研究課題
本年度はMuse細胞移植の脳深部白質梗塞に対する有効性試験、およびMuse細胞の作用メカニズム解明を中心に研究を推進した。前年度に確立した脳深部白質梗塞モデル(Brain Res., 2015)を用いて、脳梗塞発症2週間後に定位的なMuse細胞/ 間葉系幹細胞移植(脳梗塞周囲)を行い、corner test/ cylinder testを用いた行動学的評価を前年度と同様に行った。脳梗塞発症12週後の段階で、PBS群/ 間葉系幹細胞移植群と比較し、Muse細胞移植群で統計学的に有意な行動学的改善が再確認された。一方で、梗塞巣の体積に関しては、統計学的に有意な縮小効果を認めなかった。組織学的検討により、移植したMuse細胞は主に神経細胞に分化し、脳梗塞周囲に生着していることが確認された。さらに、順行性神経路標識法を用いたところ、脳梗塞によって断裂した神経連絡が、Muse細胞移植群では有意に回復していることが分かった。移植したMuse細胞を選択的移植細胞排除法により除去すると、Muse細胞の移植効果は完全に消失した。以上の結果から、Muse細胞は断裂した深部白質を再建することにより治療効果をもたらすことが解明された。また、Muse細胞移植の有効性について、再確認することができた。
2: おおむね順調に進展している
当初の予定通り、脳深部白質梗塞のマウスモデルに対するMuse細胞移植の治療効果および作用メカニズムについて明らかにすることができた。また、間葉系幹細胞と比較して、Muse細胞移植の優越性を証明することができ、順調に研究計画は遂行されていると考える。

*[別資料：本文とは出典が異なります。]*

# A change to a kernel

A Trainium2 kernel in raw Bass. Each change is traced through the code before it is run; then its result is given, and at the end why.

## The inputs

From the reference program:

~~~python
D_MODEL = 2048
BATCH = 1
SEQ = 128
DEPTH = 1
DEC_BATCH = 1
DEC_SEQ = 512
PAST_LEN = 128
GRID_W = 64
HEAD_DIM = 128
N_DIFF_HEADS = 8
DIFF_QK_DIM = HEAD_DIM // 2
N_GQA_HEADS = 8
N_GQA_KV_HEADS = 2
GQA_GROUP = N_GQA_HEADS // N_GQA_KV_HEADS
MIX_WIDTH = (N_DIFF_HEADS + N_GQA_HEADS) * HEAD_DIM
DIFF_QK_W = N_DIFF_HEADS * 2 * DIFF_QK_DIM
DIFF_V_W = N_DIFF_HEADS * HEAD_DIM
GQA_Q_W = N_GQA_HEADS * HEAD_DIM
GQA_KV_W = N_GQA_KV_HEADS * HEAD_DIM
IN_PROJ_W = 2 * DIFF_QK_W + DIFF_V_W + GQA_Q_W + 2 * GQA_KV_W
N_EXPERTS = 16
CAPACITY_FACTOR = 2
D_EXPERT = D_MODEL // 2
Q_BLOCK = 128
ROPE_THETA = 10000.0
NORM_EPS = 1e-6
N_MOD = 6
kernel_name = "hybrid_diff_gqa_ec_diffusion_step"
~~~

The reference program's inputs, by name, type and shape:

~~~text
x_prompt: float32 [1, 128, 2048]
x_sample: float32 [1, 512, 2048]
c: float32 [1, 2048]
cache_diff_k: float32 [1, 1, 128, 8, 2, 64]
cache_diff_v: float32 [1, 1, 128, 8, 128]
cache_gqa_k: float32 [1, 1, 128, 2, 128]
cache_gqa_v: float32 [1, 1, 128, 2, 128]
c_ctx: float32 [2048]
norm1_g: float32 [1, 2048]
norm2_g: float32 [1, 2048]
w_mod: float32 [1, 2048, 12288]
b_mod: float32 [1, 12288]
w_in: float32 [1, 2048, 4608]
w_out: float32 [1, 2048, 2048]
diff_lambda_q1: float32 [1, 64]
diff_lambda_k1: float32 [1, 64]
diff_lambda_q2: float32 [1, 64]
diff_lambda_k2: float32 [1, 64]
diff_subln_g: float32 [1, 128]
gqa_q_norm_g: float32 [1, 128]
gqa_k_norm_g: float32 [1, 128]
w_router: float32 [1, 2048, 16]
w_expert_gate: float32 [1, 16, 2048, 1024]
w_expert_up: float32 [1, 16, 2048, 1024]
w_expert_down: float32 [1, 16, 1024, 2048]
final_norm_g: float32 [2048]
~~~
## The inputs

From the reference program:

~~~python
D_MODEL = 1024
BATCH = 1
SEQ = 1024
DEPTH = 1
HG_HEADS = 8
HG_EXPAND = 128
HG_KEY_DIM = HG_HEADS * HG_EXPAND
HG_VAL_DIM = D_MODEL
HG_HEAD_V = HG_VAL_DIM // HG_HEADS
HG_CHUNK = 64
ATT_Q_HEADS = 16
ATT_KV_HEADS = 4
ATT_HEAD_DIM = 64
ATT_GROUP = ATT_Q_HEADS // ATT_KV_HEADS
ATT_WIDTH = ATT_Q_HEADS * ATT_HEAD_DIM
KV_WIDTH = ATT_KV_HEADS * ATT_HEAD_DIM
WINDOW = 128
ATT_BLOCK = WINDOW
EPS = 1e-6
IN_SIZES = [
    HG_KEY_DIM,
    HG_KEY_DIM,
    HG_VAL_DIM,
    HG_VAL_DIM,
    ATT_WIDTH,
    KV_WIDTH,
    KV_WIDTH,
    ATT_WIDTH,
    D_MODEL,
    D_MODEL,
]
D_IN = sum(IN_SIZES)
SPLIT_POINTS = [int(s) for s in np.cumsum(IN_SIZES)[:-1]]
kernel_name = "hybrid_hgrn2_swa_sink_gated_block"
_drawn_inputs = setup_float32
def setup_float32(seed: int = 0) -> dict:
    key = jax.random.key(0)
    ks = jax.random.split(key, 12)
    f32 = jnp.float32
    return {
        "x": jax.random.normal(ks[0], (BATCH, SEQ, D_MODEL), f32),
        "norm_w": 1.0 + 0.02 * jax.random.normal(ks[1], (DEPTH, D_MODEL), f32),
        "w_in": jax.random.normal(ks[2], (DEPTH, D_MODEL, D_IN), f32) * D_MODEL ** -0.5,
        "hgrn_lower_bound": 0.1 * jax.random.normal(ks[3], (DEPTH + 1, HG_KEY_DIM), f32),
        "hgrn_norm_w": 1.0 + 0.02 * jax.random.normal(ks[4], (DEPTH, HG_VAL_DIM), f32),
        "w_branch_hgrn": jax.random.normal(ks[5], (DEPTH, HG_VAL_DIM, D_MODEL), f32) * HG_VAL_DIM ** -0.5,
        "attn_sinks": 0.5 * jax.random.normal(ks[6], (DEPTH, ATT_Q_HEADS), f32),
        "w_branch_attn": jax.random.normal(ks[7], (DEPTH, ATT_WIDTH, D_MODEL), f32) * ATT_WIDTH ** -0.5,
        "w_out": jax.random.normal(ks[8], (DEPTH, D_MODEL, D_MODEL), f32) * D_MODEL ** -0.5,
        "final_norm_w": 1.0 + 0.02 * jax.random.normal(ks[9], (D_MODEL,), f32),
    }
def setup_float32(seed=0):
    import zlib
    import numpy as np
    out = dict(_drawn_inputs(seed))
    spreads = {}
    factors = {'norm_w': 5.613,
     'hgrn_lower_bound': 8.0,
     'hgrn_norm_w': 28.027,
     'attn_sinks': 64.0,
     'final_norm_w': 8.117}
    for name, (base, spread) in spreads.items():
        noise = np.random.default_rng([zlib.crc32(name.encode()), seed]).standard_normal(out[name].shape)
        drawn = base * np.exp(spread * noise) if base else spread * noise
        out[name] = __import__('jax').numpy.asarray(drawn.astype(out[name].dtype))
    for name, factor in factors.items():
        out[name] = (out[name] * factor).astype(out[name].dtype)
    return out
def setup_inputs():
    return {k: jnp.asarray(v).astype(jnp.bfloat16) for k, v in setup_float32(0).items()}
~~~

来年度は、(1)Muse細胞移植の作用メカニズムの更なる解明、(2)Muse細胞移植の安全性試験、の2点を中心に研究を推進する予定である。作用メカニズム解明では、パッチクランプ法を用いて、電気生理学的な白質線維再建について検証を行う。Muse細胞安全性試験では、移植1年後のマウス脳切片に対して組織学的検討を行い、移植細胞による腫瘍形成の有無等について確認する。